ABANY: Predicted stable at ~60%, unlike the continued rise the model predicted pre-2024.
TRUST: Continued decline predicted (28%→27%), reflecting the long-term erosion of social trust.
Uncertainty widens with horizon: 2100 intervals are appropriately wider than 2030.
These forecasts should be treated as registered predictions subject to future validation, not reliable projections. The 2024 calibration shows models are overconfident; longer horizons likely involve even greater uncertainty than shown.

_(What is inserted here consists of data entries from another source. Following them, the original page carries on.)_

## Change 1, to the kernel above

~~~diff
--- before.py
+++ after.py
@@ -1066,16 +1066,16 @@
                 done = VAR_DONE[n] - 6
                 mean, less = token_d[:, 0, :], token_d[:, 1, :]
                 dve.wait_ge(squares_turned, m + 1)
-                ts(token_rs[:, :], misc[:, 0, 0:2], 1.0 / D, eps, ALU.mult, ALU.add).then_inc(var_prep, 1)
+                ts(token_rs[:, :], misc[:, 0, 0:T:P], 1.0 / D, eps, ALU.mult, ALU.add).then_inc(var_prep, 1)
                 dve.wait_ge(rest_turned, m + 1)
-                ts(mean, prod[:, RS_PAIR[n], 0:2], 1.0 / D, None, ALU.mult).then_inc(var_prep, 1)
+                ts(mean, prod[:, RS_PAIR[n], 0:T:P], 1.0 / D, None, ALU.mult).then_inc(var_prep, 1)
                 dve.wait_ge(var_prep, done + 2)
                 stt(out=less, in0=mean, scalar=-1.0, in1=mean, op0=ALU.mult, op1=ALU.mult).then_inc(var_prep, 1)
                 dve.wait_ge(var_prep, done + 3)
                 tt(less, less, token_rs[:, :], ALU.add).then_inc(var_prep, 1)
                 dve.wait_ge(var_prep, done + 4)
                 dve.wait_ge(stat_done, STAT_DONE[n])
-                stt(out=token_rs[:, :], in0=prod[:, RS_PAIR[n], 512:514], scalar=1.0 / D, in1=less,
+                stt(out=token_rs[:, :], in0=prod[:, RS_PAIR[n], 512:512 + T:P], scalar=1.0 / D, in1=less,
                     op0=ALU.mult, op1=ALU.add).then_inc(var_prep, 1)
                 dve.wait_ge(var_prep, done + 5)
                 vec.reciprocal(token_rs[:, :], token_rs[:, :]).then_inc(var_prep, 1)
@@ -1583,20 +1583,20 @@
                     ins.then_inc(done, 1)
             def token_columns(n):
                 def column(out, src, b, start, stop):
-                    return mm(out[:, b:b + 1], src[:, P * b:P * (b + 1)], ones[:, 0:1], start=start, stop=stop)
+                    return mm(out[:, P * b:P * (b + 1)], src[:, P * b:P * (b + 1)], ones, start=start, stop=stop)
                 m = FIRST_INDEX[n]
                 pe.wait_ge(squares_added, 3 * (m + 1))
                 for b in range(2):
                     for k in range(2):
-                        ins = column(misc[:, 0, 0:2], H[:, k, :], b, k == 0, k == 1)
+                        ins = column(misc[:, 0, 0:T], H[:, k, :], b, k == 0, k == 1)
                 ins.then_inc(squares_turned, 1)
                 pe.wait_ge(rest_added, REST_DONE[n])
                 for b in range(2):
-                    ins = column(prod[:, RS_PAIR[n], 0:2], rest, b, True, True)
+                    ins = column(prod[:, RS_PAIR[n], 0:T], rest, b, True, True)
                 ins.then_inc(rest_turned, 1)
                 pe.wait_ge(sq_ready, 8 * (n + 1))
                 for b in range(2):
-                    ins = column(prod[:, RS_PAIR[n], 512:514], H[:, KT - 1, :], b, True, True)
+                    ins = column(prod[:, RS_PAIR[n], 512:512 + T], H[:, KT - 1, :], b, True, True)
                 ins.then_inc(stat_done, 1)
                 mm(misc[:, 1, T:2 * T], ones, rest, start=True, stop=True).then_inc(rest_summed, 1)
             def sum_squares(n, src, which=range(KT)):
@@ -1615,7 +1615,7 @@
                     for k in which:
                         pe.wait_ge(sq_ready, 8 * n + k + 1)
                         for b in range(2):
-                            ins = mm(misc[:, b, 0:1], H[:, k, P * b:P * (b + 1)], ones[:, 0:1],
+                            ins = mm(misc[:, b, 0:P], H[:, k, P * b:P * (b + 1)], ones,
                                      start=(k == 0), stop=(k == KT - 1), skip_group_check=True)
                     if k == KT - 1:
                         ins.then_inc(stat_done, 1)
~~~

Income-Values Relationship¶
We found a strong gradient between income and values in GSS 2024:
Table 7:HOMOSEX by Income Quartile (2024)

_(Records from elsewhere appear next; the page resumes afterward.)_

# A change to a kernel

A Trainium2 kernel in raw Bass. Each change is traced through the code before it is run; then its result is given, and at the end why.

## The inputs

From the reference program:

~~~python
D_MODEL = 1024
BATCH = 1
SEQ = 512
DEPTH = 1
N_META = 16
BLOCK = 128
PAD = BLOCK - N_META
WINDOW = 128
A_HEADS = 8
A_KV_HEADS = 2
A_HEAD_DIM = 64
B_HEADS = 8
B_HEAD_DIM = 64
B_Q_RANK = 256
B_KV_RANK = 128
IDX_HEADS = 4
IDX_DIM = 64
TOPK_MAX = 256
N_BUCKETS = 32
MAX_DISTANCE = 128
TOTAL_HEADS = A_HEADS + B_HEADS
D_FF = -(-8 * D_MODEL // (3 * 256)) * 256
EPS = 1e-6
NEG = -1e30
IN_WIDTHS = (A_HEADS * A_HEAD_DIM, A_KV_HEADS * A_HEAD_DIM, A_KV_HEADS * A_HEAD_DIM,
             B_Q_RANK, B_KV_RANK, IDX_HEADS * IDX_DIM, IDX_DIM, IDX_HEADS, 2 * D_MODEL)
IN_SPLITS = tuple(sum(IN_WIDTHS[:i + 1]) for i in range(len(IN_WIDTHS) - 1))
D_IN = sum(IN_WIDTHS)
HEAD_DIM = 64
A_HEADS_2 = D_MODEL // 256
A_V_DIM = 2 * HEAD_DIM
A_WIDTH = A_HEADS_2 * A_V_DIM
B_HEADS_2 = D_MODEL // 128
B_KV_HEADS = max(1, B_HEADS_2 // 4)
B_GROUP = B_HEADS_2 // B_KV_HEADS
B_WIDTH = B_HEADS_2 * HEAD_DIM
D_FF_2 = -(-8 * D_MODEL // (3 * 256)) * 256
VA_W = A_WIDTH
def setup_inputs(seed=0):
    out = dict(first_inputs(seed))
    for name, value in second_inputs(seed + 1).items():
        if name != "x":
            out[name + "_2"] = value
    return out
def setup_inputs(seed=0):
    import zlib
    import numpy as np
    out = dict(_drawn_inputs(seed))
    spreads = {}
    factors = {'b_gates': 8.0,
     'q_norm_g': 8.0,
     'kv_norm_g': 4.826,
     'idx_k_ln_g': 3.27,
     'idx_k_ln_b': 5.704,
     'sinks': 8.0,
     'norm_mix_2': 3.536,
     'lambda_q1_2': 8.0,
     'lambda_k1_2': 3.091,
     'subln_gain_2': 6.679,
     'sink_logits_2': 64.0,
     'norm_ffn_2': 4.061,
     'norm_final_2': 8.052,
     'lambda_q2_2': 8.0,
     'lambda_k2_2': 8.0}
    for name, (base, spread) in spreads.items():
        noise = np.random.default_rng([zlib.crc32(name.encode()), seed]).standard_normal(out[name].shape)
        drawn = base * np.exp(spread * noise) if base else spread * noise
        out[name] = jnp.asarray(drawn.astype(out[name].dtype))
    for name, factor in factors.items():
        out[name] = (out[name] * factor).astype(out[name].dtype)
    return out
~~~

| Income Quartile | % Accept | Median Income |
|---|---|---|
| Q1 (lowest) | 43% | $7,700 |
| Q2 | 54% | $31,000 |
| Q3 | 61% | $56,000 |
| Q4 (highest) | 67% | $139,000 |
This 24-point gap suggests economic conditions may influence values. Under AI-driven growth scenarios, rising incomes could shift values—though the direction and causality are uncertain.